I can confidently state that children of primary school age are too young to own a smartphone.

However, I can no longer state with the same confidence that stopping your child from engaging with their peers on social media platforms will not lead to negative social consequences.

The majority of parents have already decided to give young children a phone. While I would have been critical of the first parents to buy a child a smartphone, I am less critical now.

It was much more straightforward when only a handful of children had access to these devices, but the balance has tipped, so that decision is much harder for parents.

This is why the collective agreement of parents to hold off buying smartphones, like the initiative in north Dublin, is so important. If we control the number of children who own smartphones, the risk/benefit analysis becomes much more straightforward. If there is no risk of children being left out of social groups, then the decision to hold off on purchasing one is much simpler.

Of course, some will say that parents should not be influenced by the majority, and they may even scoff at the concept of a child missing out on social media interaction.

However, when we consider the social and emotional impact of lockdowns and how the pandemic escalated the integration of technology into children’s lives, the struggle to hold off buying a phone for a child when most of their peers have one is real.

Over-reliant on devices

We coached children throughout the pandemic to communicate through digital platforms and many learned how to interact with their peers using this template, leading to an over-reliance on technology.

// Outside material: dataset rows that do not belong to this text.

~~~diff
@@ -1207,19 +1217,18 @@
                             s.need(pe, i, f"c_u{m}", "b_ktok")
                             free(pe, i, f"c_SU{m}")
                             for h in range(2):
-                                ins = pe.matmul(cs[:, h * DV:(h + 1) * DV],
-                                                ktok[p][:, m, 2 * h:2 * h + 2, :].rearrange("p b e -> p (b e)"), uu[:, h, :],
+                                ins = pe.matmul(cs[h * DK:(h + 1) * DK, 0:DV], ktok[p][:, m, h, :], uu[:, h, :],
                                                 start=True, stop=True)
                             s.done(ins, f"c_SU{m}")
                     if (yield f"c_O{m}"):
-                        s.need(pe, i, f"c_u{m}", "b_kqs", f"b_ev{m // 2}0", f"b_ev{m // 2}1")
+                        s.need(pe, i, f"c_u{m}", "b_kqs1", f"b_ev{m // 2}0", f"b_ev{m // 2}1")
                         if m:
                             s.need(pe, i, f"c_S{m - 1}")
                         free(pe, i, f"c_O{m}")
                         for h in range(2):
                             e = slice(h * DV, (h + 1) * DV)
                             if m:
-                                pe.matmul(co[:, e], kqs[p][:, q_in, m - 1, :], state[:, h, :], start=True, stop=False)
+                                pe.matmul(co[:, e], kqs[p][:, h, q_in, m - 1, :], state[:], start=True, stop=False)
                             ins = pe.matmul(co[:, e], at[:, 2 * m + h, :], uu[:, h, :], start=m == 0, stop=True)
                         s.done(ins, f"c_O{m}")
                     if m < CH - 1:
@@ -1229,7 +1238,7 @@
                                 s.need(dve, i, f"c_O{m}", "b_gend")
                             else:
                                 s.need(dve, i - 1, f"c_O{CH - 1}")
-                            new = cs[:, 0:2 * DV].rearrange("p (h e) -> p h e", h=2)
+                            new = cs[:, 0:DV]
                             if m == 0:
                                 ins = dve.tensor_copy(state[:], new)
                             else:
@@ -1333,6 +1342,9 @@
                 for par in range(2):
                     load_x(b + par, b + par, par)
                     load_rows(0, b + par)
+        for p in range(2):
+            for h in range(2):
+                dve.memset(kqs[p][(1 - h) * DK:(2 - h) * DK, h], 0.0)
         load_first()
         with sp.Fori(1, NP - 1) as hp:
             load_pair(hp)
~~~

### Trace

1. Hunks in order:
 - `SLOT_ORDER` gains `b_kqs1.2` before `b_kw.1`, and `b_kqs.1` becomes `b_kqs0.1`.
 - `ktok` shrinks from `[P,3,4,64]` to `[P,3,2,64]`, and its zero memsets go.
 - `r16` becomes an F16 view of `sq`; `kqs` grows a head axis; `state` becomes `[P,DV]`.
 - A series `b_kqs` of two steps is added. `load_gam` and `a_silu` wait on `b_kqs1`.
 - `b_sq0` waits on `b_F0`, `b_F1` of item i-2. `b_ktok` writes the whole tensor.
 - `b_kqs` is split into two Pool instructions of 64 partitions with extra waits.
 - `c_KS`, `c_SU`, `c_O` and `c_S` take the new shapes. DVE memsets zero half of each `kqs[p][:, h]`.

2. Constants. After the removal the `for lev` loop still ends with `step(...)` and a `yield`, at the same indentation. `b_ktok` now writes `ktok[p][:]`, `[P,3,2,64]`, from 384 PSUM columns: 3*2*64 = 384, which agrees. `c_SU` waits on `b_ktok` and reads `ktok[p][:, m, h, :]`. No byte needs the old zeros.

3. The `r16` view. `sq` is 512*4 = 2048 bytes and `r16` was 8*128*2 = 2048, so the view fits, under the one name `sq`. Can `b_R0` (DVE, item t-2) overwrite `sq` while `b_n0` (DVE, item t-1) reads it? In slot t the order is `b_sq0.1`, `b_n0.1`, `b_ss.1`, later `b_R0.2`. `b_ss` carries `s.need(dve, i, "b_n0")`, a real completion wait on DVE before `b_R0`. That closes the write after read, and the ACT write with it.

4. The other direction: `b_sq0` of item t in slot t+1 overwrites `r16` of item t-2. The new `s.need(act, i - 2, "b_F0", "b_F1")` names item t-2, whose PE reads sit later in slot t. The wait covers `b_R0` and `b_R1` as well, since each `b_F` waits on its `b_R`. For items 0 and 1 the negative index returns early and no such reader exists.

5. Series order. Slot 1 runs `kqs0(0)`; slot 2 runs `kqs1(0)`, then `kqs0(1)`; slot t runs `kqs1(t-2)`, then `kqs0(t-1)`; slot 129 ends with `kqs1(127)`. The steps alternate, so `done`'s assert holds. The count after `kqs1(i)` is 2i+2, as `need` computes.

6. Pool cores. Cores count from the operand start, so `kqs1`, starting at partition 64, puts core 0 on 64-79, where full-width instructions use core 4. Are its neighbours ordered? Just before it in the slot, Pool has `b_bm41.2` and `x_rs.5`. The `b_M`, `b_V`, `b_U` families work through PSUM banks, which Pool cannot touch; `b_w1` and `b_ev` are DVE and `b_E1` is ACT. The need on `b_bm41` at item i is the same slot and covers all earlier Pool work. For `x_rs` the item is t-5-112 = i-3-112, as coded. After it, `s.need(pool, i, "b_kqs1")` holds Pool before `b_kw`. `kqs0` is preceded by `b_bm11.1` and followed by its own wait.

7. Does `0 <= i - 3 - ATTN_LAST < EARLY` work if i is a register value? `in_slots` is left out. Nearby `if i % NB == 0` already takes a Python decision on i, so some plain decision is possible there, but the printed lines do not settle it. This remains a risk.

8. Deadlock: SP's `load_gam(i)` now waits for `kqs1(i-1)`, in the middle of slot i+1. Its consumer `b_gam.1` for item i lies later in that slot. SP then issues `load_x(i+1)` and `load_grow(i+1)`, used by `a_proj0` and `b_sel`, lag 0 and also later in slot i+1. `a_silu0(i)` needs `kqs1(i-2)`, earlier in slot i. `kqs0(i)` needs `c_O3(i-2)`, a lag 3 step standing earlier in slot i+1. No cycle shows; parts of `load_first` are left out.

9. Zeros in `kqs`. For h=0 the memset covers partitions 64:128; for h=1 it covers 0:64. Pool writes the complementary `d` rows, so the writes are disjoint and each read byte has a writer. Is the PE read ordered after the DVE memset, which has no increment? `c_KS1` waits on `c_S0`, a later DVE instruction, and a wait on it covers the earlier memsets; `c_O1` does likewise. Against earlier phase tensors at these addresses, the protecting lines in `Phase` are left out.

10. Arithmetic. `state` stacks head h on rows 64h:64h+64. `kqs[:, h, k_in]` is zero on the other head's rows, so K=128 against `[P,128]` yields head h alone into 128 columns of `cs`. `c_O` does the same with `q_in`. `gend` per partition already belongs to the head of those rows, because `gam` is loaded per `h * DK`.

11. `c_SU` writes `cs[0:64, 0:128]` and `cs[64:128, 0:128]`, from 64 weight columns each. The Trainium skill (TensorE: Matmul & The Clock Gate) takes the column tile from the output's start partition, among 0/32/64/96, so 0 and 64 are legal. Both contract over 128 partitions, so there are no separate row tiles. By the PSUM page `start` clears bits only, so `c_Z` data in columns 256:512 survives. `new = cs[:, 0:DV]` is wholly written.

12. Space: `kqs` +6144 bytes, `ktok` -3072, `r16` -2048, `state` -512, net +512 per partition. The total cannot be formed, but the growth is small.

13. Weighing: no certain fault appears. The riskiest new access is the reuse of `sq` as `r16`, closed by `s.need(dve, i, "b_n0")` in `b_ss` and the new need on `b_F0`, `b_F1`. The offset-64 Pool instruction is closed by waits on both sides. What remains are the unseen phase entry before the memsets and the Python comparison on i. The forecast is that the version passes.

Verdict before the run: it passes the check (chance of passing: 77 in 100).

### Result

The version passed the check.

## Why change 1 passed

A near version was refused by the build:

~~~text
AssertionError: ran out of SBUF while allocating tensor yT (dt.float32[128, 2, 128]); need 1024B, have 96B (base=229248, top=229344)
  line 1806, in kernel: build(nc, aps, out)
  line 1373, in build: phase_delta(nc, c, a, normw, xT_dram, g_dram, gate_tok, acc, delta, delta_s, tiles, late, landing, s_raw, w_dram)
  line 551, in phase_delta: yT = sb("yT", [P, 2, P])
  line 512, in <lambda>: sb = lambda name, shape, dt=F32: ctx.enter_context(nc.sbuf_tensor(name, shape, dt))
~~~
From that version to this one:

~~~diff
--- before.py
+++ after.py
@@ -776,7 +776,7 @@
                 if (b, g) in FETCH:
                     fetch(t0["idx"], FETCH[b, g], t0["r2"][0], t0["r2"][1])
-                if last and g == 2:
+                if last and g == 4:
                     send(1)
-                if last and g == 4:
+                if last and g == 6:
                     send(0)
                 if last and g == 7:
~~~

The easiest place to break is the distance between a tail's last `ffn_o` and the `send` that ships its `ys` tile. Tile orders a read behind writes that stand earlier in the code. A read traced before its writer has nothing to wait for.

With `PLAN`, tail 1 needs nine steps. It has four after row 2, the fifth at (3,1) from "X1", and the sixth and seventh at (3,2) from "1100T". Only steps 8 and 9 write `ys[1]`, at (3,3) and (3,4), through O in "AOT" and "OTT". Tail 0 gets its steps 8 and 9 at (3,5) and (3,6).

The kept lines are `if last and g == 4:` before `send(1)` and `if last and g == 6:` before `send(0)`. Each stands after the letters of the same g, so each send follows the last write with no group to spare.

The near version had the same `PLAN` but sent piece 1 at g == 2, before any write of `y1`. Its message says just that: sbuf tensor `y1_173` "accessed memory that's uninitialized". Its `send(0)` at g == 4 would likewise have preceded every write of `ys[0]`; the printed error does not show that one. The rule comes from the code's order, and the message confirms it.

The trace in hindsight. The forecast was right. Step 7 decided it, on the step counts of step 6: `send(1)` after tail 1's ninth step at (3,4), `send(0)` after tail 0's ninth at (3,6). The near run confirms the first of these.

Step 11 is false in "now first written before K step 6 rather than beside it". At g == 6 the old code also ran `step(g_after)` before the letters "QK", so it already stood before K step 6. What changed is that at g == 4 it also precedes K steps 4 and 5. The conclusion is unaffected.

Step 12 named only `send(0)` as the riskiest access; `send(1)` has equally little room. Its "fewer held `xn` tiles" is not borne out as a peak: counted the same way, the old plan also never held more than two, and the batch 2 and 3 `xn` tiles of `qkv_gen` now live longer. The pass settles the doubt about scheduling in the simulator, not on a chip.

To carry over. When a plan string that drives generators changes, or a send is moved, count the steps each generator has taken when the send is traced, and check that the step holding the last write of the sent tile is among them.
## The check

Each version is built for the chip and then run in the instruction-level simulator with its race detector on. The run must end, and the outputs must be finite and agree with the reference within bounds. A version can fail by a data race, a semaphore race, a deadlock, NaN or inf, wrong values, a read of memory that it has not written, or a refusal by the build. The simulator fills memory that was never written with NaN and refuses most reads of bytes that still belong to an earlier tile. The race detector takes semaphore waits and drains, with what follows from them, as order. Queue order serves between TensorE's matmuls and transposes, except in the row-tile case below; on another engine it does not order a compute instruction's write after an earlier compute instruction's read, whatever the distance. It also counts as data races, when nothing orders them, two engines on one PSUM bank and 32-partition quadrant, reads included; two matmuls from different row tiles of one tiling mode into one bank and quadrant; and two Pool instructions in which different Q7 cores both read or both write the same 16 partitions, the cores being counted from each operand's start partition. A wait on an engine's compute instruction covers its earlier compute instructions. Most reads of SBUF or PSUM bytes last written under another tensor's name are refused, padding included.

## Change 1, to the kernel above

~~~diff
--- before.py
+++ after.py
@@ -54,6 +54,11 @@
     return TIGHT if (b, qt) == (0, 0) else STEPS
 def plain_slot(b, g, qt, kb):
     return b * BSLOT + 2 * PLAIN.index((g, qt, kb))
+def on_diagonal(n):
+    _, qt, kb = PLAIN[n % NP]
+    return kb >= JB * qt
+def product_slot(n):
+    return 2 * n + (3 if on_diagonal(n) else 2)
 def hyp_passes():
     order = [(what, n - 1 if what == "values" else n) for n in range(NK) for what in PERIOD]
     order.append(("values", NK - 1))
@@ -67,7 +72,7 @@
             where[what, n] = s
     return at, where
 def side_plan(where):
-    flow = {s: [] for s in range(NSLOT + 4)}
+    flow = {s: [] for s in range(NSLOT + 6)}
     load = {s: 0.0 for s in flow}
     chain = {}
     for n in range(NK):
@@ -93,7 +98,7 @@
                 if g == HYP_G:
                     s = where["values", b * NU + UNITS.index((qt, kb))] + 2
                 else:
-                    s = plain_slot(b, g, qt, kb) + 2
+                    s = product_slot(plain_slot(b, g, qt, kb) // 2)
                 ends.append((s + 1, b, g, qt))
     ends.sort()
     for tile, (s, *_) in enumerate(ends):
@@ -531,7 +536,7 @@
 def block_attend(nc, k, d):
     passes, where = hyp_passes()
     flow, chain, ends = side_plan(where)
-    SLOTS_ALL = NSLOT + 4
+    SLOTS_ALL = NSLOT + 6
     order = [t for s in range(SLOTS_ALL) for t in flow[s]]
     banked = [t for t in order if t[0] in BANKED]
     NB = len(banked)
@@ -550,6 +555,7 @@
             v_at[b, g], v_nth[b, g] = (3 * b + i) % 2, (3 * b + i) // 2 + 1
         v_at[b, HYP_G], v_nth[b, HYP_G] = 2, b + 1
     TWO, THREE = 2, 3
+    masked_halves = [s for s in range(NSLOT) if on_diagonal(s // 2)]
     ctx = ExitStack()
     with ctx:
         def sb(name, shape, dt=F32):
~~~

In doing so, we may have to concede we have created a generation of ‘lost children’. The 87% of primary school children who currently own smartphones are in this group. However, we have a unique opportunity to protect the nine- and 10-year-olds coming through the primary school system who have yet to own a smartphone, so they don’t suffer the same fate.

By limiting the use of social media to communicate, children have no option but to engage in the real world. If you are the only child in fifth class with Snapchat, the platform is useless to you. If you are the only child without Snapchat in fifth class, it’s a different story.

I was initially sceptical of these voluntary codes when Education Minister Foley announced ‘a smartphone ban’ late last year and wondered if the initiative lacked teeth.

I feared the ban would only exist in pockets of affluent areas where parent associations had the means to organise these initiatives, and less-affluent areas would be left behind. But, thankfully, I’ve been proved wrong: My email inbox is packed with parent associations enquiring how best to set up similar voluntary codes around the country. We need a government organisation to take the lead on not buying smartphones in primary schools and offer parents and teachers time and support to implement these initiatives.

School voluntary codes are the start of managing our children’s relationship with smart devices. These initiatives buy us time to delay the unfettered introduction of children to the online world.

What we do with this window of opportunity is crucial.

One area that needs to be addressed is shifting our emphasis from internet safety to media literacy. We should teach children how to be ‘critical friends’ of technology and to use it on their terms, rather than those of tech companies.

In the meantime, a nationwide agreement to hold off buying children smartphones until secondary school would go a long way toward protecting this precious and endangered life phase.